Extrai-se dos autos que o paciente foi preso em 03/01/2025, pela suposta prática de falta grave consistente na alteração de endereço sem comunicação ao juízo da execução, o que inviabilizou sua intimação para comparecimento à audiência admonitória, resultando na regressão cautelar e, posteriormente, definitiva para o regime fechado.
A defesa sustenta, em síntese, que a regressão definitiva de regime, sem a prévia oitiva do apenado em audiência de justificação, constitui flagrante constrangimento ilegal, por violar os princípios constitucionais do contraditório, da ampla defesa e do devido processo legal, em afronta ao disposto no art. 118, § 2º, da Lei de Execução Penal.
Aduz que a decisão está eivada de nulidade absoluta, uma vez que não foi oportunizado ao sentenciado o exercício da autodefesa pessoal e oral.
Cita precedentes do Superior Tribunal de Justiça e deste Egrégio Tribunal que reconhecem a imprescindibilidade da audiência de justificação para a validade da regressão definitiva de regime.
Ao final, requer, liminar e definitivamente, a declaração de nulidade da decisão que regrediu o paciente ao regime fechado, com o restabelecimento do regime semiaberto e a realização de audiência de justificação, nos termos da legislação vigente.
O pedido liminar foi deferido (evento 6).
O Ministério Público manifestou-se pelo não conhecimento do habeas corpus, por entender que a impetração constitui sucedâneo de agravo em execução, sendo incabível a utilização da via eleita, salvo em caso de flagrante ilegalidade.
Subsidiariamente, opinou pela denegação da ordem.
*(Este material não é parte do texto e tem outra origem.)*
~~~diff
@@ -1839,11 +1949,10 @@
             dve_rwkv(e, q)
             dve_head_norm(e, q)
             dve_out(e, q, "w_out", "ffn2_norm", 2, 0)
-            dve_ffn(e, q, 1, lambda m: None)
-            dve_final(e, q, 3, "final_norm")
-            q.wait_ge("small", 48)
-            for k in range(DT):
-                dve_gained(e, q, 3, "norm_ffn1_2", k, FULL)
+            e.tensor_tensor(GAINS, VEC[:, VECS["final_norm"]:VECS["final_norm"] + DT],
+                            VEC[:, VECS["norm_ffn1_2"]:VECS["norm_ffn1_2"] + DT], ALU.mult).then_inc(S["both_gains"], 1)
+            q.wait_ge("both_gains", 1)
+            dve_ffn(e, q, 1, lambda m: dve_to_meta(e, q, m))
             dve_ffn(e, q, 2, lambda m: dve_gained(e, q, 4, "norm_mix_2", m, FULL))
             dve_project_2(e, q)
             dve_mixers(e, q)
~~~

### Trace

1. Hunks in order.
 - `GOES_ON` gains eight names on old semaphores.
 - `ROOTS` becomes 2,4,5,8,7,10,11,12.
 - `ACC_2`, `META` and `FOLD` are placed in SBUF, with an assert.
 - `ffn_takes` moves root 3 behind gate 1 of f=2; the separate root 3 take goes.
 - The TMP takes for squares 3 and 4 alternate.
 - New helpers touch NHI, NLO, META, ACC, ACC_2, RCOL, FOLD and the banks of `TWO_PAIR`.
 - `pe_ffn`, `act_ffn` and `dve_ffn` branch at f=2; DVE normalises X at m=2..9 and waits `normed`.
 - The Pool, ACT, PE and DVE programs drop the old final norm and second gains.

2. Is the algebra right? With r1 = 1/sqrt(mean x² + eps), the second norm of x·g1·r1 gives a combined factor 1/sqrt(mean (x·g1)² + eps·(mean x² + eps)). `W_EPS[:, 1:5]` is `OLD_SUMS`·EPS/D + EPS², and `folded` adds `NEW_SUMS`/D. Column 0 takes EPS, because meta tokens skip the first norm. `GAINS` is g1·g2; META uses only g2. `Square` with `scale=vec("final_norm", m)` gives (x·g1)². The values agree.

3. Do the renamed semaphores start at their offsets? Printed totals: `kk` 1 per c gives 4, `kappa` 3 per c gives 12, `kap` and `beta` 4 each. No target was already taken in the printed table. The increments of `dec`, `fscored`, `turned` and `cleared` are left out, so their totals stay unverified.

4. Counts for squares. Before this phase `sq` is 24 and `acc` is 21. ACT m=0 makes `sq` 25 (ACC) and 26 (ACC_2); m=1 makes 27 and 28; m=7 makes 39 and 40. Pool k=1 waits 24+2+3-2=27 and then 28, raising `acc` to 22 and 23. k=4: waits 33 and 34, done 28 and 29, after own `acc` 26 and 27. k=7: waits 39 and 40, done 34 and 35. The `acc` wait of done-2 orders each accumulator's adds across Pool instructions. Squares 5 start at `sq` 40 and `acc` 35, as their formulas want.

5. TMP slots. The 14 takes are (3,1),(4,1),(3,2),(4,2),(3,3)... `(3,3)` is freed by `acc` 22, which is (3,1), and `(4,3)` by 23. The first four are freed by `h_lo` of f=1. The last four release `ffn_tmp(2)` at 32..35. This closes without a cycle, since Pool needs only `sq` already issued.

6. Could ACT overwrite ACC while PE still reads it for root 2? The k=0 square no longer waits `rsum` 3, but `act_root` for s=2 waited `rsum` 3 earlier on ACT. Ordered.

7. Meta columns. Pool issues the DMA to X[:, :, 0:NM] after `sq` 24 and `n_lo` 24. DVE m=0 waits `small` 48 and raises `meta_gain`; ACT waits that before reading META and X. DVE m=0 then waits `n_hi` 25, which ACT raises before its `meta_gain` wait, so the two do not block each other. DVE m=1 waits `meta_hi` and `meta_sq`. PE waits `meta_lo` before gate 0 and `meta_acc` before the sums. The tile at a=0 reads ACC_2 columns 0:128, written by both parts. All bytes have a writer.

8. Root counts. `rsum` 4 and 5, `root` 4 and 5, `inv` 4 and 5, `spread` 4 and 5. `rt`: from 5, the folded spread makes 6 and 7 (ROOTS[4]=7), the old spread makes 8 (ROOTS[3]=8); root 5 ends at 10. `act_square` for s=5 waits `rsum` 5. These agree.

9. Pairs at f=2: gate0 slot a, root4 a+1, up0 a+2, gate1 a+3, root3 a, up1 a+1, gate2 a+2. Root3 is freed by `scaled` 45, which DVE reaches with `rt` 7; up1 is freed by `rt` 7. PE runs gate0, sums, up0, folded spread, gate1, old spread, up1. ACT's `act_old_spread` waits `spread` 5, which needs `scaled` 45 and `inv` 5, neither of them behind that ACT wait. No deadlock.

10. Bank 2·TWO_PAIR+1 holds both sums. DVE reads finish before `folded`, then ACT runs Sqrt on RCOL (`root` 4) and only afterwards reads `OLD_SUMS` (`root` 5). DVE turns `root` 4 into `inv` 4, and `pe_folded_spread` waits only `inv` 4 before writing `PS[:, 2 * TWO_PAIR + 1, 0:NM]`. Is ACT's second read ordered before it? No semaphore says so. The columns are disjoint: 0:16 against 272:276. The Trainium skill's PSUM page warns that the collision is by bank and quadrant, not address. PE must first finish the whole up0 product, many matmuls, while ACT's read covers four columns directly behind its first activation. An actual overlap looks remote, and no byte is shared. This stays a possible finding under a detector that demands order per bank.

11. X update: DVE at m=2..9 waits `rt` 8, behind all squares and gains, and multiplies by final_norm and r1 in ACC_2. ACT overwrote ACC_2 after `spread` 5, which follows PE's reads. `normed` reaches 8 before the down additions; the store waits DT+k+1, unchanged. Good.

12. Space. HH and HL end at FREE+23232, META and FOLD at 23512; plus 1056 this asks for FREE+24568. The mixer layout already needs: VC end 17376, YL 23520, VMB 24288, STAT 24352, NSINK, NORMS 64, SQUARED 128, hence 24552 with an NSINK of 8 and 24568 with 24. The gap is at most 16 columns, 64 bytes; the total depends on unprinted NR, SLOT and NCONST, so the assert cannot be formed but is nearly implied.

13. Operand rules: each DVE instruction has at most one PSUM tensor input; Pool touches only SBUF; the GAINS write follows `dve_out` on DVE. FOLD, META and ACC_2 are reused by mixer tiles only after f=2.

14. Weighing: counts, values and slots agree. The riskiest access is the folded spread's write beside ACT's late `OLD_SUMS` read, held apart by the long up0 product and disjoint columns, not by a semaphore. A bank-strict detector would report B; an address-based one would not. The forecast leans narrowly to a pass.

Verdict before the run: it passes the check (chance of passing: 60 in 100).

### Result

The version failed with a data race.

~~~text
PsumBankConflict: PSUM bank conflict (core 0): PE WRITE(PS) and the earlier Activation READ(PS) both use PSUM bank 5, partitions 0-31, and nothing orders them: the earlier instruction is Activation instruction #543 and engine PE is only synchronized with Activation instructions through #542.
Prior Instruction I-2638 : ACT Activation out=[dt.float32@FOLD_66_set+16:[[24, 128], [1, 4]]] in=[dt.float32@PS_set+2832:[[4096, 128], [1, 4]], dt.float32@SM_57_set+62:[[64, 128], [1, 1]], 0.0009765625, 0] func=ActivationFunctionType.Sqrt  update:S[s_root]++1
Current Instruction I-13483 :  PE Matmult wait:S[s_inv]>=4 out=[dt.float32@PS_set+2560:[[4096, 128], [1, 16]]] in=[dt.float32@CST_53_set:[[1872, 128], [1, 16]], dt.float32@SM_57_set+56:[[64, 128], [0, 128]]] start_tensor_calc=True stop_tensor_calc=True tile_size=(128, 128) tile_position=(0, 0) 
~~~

É o relatório. Passa-se à decisão.
O remédio do “habeas corpus” deve ser aplicado ao caso concreto sempre que alguém se encontrar sofrendo, ou na iminência de sofrer constrangimento ilegal na sua liberdade de ir e vir.
Trata-se, pois, de garantia individual, de cunho constitucional, destinada a fazer cessar o constrangimento ilegal ou a simples ameaça de constrição à liberdade ambulatorial do indivíduo.
Todavia, conforme entendimento consolidado pelo Supremo Tribunal Federal (STF) e Superior Tribunal de Justiça (STJ), a utilização do habeas corpus como sucedâneo recursal é vedada, salvo em situações excepcionais de manifesta ilegalidade ou flagrante constrangimento ilegal.
Confira-se os precedentes: HABEAS CORPUS SUBSTITUTIVO DE RECURSO ESPECIAL.
NÃO CABIMENTO.
EXECUÇÃO PENAL.
LIVRAMENTO CONDICIONAL.
REQUISITO SUBJETIVO AUSENTE.
HISTÓRICO PRISIONAL CONTURBADO.
NECESSIDADE DE AFERIMENTO DURANTE TODO O CURSO DA EXECUÇÃO.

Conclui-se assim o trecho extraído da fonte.